これらの各種測定においては、サンプルのホルダ部分の構成(サンプルの支持方法、レファレンスホルダの有無等)はさまざまであるから、それぞれの測定装置に応じて、サンプルの加熱機構を構成する各部材の材質、大きさ等について適宜選択して設計すればよい。前述した加熱機構の実施形態においては、ヒータ板とサンプルプレートとの間に熱伝導板を介在させたが、場合によっては、ヒータ板にサンプルプレートをじか接合して、熱伝導板を省略する構成とするといった変形も可能である。
10 測定用ホルダ
20 サンプルホルダ
21 ケーシング
22 支持蓋
23 開閉蓋
23a 透孔
28a、28b 支持プレート
29 吊りワイヤ
30 加熱機構
31 ヒータ板
31a、32a 透孔
32 熱伝導板
33 温度センサ
35 制御装置
36 温度検知装置
40 サンプルプレート
40a セット部
42 粘着テープ
50 レファレンスホルダ
52 レファレンス板
52a 透孔
60 冷却機構
64 送気ファン
70 サンプルプレート
70a セット部
72 ヒータ板
74 熱伝導板
75 温度センサ
Claims (8)
- サンプルを付着させて支持するセット部が形成されたサンプルプレートと、該サンプルプレートの裏面に配されるヒータ板とを備え、
前記ヒータ板を加熱し、前記サンプルプレートに支持されたサンプルを所定の設定温度に加熱して測定を行う液晶の加熱測定方法であって、
前記サンプルを所定の設定温度に制御する方法として、
前記サンプルプレートのセット部に、液晶となる温度が既知の液晶材料を供給し、前記ヒータ板により前記サンプルプレートを加熱しながら前記液晶材料の転移点を検知する方法により、前記ヒータ板によるサンプルの加熱温度をあらかじめキャリブレーションする工程を備え、
前記キャリブレーションの結果にしたがって前記ヒータ板による加熱を制御して、前記サンプルプレートにセットされたサンプルの温度を制御することを特徴とする液晶の加熱測定方法。 - 前記サンプルの加熱温度をキャリブレーションする工程においては、
液晶となる温度が異なる複数種の液晶材料を前記サンプルプレートに供給し、前記ヒータ板によりサンプルプレートを加熱して、これら複数種の液晶材料についての転移点を検知する方法によってキャリブレーションすることを特徴とする請求項1記載の液晶の加熱測定方法。 - 請求項1または2記載の液晶の加熱測定方法に使用するサンプルの加熱機構であって、
液晶のサンプルを付着させて支持するセット部としての凹部が表面に形成されたサンプルプレートと、
該サンプルプレートの裏面に接して、少なくとも前記セット部が形成された領域を含む範囲に配されるヒータ板とを有するサンプルの加熱部を備えることを特徴とするサンプルの加熱機構。 - 前記サンプルの加熱部が、前記サンプルプレートと前記ヒータ板との間に介装され、ヒータ板からの熱をサンプルプレートに伝導させる熱伝導板を備えることを特徴とする請求項3記載のサンプルの加熱機構。

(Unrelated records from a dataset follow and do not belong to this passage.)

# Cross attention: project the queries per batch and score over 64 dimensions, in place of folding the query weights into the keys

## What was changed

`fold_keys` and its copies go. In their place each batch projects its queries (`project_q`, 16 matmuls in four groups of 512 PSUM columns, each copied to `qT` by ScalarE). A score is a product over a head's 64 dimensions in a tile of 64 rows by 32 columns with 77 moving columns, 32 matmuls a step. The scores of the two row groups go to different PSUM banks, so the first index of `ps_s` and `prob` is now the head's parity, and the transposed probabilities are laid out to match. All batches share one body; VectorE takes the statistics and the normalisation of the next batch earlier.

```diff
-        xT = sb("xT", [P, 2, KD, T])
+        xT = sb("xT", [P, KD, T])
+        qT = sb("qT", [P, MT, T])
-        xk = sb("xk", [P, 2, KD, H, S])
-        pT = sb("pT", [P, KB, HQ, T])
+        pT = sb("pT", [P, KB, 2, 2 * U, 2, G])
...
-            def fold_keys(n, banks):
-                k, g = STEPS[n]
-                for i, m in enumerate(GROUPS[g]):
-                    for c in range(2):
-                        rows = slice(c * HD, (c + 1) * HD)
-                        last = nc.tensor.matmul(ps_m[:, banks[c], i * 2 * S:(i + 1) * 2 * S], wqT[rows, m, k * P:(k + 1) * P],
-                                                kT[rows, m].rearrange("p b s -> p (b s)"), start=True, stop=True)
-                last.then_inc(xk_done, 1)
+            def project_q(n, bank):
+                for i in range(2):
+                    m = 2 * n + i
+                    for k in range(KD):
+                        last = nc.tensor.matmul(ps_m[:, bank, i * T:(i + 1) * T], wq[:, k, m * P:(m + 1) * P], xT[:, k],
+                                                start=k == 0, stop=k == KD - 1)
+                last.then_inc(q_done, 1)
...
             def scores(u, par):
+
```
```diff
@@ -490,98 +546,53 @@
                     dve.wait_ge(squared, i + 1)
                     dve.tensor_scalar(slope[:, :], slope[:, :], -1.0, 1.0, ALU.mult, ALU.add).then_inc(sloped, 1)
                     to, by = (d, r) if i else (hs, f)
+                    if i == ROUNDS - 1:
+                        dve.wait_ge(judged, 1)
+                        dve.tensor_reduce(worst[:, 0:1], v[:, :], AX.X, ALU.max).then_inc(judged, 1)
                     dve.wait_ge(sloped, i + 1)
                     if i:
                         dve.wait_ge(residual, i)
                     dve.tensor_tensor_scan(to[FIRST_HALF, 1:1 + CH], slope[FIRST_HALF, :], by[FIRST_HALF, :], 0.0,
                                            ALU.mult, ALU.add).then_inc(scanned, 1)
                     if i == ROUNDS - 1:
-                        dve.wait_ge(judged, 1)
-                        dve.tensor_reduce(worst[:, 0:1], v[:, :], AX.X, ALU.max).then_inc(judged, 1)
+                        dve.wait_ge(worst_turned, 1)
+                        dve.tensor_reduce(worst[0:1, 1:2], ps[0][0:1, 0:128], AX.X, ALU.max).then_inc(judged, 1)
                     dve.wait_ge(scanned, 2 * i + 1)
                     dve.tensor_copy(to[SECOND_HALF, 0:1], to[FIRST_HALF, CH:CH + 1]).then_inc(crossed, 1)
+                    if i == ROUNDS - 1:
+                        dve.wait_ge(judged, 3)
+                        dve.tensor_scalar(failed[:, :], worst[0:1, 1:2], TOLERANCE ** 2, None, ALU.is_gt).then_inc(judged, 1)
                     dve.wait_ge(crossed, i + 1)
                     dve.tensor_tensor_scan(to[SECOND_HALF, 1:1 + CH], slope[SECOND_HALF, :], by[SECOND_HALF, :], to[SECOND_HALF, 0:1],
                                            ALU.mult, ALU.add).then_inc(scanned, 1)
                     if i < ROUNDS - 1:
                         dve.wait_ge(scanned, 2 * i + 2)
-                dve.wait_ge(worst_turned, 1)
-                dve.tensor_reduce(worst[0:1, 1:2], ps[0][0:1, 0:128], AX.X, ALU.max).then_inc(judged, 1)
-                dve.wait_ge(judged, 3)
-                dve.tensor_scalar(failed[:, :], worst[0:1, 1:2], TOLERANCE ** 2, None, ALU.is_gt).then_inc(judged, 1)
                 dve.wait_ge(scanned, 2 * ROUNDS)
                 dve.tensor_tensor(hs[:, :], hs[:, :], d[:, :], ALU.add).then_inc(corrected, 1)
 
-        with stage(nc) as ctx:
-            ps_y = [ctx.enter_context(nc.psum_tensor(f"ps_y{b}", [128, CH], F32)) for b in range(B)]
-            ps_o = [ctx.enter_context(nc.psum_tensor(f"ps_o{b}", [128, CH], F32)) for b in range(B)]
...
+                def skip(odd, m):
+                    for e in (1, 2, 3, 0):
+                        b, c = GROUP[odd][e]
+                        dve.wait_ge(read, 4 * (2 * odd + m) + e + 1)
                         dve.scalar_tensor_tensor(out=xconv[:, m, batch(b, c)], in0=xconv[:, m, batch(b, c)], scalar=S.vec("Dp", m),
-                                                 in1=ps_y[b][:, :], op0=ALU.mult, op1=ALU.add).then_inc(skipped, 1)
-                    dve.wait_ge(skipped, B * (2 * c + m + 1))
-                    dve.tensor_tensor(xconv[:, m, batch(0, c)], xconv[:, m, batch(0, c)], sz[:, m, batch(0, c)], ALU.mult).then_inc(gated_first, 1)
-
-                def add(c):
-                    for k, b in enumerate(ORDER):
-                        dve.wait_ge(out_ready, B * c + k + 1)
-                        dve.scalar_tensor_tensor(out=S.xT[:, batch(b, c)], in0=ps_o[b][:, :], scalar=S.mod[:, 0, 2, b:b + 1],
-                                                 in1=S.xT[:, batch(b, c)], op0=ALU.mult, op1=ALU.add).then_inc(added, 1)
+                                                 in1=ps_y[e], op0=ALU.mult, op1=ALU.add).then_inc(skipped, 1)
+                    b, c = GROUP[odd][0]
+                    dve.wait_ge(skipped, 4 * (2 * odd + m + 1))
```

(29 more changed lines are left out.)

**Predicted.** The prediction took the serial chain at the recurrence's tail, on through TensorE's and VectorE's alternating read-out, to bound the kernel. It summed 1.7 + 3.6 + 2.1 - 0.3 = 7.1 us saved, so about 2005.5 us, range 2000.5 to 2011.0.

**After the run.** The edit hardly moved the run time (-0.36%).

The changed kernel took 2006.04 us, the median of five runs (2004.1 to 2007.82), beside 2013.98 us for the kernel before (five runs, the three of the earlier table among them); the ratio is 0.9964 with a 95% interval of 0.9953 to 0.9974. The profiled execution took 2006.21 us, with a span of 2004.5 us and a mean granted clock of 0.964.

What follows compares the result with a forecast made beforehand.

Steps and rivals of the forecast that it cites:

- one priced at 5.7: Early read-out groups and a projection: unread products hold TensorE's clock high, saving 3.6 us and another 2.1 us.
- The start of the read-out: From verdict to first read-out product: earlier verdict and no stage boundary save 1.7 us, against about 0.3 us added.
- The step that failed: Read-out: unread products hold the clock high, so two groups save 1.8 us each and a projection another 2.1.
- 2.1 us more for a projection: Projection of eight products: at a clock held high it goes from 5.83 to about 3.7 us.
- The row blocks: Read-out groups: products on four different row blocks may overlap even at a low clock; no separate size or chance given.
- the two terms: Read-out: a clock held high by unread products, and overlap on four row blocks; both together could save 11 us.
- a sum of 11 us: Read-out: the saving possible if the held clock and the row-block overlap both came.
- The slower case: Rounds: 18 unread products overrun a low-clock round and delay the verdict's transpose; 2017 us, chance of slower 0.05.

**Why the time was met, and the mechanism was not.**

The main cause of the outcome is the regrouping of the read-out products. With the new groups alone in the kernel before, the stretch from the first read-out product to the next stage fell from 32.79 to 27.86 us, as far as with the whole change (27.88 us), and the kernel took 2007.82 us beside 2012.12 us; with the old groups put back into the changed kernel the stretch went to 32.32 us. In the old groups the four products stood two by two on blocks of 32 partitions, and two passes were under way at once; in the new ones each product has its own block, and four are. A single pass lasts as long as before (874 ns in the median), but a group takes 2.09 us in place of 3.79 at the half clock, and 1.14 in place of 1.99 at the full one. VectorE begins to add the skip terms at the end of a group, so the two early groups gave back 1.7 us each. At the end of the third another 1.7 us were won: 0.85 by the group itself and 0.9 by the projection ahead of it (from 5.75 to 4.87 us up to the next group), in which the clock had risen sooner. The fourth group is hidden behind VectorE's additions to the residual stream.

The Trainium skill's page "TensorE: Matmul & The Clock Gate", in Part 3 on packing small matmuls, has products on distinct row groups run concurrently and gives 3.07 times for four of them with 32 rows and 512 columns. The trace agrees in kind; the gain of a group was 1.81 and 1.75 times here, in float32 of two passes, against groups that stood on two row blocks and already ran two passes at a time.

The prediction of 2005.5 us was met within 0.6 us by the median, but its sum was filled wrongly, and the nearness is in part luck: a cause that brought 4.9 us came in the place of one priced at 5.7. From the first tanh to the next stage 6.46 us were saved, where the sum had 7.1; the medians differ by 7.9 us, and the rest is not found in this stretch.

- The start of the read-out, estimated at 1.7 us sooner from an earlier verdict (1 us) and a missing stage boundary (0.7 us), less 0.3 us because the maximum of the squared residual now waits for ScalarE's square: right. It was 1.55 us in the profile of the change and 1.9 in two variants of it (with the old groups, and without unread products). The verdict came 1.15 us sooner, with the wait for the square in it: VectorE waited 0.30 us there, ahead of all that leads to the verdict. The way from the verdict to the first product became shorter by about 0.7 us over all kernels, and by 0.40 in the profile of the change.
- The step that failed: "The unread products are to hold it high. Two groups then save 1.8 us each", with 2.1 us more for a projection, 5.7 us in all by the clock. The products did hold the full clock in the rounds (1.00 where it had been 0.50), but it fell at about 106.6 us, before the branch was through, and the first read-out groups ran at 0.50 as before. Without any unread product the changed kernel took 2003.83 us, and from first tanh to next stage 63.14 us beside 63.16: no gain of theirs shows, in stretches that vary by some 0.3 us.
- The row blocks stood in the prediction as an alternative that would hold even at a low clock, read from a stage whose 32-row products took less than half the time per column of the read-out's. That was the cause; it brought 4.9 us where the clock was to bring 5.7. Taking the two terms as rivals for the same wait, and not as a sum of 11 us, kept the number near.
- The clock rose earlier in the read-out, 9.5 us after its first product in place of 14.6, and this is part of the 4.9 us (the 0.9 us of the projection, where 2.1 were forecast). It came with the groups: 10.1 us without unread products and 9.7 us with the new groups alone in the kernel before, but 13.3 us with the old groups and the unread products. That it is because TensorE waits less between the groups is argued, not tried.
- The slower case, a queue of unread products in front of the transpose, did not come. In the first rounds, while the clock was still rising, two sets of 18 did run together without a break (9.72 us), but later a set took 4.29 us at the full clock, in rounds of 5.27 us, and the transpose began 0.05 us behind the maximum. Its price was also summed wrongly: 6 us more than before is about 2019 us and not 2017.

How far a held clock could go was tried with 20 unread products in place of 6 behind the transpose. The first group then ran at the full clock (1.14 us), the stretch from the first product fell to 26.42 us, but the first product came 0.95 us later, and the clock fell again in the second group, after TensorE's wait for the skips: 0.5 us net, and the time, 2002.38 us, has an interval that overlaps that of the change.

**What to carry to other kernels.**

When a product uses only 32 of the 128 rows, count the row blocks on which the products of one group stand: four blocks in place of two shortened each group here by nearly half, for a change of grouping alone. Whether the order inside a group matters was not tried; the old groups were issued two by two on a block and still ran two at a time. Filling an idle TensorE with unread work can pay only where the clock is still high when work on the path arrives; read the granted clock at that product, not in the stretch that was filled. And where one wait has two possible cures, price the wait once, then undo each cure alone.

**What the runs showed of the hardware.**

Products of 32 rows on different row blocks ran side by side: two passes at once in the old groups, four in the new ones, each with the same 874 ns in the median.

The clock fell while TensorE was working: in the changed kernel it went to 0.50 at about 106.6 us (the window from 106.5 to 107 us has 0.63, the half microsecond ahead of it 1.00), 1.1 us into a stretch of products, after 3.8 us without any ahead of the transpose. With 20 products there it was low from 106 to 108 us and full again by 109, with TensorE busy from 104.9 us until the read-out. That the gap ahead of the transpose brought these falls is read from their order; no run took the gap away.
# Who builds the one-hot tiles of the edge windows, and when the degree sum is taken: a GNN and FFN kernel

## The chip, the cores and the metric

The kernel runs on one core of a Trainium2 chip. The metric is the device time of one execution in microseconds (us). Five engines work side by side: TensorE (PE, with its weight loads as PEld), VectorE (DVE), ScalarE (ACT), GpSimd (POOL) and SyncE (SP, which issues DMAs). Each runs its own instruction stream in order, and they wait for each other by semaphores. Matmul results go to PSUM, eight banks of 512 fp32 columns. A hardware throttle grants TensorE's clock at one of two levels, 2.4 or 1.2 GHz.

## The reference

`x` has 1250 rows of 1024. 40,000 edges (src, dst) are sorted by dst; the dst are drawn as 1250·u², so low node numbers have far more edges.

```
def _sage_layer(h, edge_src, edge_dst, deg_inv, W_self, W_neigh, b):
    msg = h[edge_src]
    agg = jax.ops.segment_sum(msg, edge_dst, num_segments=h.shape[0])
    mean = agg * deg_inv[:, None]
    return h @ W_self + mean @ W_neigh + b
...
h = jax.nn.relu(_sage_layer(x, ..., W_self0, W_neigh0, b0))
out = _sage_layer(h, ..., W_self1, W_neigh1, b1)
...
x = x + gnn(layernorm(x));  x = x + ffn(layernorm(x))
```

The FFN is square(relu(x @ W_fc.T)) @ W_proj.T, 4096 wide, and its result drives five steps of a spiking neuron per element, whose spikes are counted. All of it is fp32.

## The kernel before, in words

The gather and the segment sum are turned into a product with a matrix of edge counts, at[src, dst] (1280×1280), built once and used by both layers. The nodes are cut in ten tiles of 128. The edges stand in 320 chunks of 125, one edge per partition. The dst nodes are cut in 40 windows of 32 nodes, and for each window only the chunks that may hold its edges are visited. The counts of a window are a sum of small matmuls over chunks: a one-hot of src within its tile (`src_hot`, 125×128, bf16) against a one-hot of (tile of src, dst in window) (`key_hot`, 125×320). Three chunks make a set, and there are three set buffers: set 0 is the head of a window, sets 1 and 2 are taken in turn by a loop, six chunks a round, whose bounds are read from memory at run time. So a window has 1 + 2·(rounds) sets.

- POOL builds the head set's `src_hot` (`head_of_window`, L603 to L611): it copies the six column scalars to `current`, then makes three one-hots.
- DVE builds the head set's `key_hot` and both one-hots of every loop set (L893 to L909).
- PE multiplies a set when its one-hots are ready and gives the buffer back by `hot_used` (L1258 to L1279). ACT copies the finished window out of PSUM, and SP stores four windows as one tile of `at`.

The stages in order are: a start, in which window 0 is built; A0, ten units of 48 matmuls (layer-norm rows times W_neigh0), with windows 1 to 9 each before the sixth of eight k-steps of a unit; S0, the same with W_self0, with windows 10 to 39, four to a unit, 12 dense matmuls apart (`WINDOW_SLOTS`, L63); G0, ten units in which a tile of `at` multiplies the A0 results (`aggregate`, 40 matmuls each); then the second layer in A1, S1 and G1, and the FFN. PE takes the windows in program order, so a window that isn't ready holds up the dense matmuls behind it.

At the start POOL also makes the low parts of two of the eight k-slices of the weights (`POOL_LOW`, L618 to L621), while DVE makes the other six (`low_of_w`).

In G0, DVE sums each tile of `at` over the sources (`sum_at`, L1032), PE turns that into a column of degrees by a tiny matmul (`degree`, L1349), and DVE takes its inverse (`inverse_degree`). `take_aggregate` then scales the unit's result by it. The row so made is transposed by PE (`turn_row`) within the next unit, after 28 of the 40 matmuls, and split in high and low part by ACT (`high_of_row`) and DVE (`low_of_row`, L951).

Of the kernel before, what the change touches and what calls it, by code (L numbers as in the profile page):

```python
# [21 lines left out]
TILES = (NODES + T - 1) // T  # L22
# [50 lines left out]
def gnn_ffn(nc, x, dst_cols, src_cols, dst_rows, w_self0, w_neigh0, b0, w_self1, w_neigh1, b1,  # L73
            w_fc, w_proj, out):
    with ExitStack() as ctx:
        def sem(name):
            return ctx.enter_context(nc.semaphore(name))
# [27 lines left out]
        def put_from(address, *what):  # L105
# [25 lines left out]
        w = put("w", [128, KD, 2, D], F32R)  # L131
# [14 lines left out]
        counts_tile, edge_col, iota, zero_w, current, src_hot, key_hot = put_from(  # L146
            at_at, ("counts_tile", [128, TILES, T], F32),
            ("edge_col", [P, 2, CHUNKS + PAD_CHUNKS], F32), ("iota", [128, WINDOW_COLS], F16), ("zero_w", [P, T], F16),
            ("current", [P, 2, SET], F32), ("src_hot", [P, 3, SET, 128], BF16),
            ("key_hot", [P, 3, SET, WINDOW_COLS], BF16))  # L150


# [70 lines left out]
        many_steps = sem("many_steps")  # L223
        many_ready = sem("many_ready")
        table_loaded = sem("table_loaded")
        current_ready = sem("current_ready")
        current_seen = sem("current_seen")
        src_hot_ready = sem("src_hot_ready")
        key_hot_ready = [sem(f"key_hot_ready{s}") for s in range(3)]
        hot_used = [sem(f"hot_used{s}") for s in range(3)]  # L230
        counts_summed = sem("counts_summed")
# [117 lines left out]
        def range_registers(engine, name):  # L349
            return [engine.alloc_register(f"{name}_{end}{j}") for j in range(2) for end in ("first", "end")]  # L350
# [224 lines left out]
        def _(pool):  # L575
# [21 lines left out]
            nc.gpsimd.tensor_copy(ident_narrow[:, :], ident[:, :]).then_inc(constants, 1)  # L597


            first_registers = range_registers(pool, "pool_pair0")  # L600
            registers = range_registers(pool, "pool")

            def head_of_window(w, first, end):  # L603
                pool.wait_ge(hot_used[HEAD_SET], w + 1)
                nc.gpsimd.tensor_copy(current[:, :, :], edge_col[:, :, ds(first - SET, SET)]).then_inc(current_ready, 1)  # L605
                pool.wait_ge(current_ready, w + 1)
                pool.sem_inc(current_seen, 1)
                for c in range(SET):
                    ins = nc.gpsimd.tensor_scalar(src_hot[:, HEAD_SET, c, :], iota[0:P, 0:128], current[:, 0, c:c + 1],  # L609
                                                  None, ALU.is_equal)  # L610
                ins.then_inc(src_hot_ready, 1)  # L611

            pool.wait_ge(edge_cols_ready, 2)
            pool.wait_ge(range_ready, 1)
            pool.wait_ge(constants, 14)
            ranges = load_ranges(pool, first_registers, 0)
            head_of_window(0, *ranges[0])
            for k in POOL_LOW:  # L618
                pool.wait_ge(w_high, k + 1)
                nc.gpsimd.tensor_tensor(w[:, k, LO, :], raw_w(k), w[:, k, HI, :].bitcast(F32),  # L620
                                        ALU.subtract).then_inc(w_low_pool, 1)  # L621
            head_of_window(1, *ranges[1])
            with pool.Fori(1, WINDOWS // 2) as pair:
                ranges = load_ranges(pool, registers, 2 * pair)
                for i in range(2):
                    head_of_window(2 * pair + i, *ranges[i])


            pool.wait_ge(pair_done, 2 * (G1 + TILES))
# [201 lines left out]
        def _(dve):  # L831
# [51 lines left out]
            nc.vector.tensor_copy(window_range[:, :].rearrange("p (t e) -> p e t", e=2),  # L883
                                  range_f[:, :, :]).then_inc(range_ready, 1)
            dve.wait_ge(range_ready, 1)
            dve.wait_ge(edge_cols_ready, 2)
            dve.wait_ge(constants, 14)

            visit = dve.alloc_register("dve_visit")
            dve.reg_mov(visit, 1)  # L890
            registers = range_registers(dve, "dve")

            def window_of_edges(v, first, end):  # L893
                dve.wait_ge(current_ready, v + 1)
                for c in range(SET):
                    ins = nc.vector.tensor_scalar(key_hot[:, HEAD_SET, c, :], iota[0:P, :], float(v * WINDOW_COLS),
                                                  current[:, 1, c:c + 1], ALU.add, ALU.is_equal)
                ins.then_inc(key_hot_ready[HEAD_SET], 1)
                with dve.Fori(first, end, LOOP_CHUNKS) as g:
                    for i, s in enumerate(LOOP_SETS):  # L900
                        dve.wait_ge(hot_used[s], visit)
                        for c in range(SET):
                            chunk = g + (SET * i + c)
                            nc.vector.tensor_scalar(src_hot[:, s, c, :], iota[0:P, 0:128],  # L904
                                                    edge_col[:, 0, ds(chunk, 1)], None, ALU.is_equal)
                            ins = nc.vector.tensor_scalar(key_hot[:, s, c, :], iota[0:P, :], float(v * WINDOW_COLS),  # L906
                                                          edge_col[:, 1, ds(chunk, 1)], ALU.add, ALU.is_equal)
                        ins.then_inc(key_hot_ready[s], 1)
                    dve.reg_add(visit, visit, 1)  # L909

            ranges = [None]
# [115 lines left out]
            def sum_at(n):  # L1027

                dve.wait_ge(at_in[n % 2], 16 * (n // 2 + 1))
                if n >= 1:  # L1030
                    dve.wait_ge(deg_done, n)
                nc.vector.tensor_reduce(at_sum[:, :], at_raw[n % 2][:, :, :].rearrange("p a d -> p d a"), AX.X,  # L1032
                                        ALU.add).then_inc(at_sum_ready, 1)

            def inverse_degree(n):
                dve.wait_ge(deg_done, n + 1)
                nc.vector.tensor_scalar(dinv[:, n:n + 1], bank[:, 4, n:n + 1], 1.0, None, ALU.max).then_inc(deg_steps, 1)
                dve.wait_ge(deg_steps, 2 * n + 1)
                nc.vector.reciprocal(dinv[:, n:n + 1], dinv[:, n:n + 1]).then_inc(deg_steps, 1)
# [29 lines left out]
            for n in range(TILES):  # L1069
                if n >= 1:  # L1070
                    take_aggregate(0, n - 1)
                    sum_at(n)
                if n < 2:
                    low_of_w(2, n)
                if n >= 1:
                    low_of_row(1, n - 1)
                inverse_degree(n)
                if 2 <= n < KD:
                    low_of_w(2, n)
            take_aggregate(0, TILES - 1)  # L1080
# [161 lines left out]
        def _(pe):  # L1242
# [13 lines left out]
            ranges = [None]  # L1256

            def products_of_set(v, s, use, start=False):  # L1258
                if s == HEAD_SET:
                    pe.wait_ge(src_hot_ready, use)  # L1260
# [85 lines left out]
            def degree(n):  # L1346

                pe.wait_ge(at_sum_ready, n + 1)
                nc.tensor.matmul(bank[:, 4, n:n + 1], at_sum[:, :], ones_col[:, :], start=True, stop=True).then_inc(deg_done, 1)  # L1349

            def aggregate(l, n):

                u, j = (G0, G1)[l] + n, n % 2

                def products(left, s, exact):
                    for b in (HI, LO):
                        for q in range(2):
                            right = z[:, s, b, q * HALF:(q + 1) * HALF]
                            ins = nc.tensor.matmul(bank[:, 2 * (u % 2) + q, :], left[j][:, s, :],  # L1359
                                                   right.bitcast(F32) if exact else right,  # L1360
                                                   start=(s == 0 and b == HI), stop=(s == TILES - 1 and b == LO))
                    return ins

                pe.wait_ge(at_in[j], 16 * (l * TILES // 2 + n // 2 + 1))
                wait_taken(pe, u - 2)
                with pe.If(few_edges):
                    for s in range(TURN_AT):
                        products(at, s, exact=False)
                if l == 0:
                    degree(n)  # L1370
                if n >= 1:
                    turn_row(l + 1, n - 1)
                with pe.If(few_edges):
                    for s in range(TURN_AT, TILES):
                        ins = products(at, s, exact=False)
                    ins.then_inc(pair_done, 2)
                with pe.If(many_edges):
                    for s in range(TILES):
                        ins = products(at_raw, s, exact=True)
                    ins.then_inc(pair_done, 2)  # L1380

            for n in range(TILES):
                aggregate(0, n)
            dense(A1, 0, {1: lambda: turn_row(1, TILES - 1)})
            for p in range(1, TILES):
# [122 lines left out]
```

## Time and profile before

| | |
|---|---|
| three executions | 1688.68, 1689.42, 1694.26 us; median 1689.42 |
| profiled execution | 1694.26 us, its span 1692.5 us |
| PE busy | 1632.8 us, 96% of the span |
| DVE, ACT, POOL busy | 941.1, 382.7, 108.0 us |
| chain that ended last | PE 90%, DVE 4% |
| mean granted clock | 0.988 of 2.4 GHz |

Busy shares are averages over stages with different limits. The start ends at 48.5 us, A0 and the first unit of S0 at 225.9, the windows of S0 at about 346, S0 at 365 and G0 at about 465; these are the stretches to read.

- 前記サンプルの加熱部が、該加熱部における温度を検知する温度センサを備え、
前記温度センサに接続される温度検知装置と、前記ヒータ板への通電を制御してサンプルの温度を制御する制御装置とを備えることを特徴とする請求項3または4記載のサンプルの加熱機構。 - 前記サンプルの加熱部が、ケーシング内に収納されていることを特徴とする請求項3〜5のいずれか一項記載のサンプルの加熱機構。
- 前記ケーシング内において、支持プレートに吊りワイヤを介して前記サンプルの加熱部が吊持されていることを特徴とする請求項6記載のサンプルの加熱機構。
- 請求項3〜7のいずれか一項記載のサンプルの加熱機構を備える測定用ホルダと、前記加熱機構に送風して冷却する冷却機構とを備えることを特徴とする液晶の測定装置。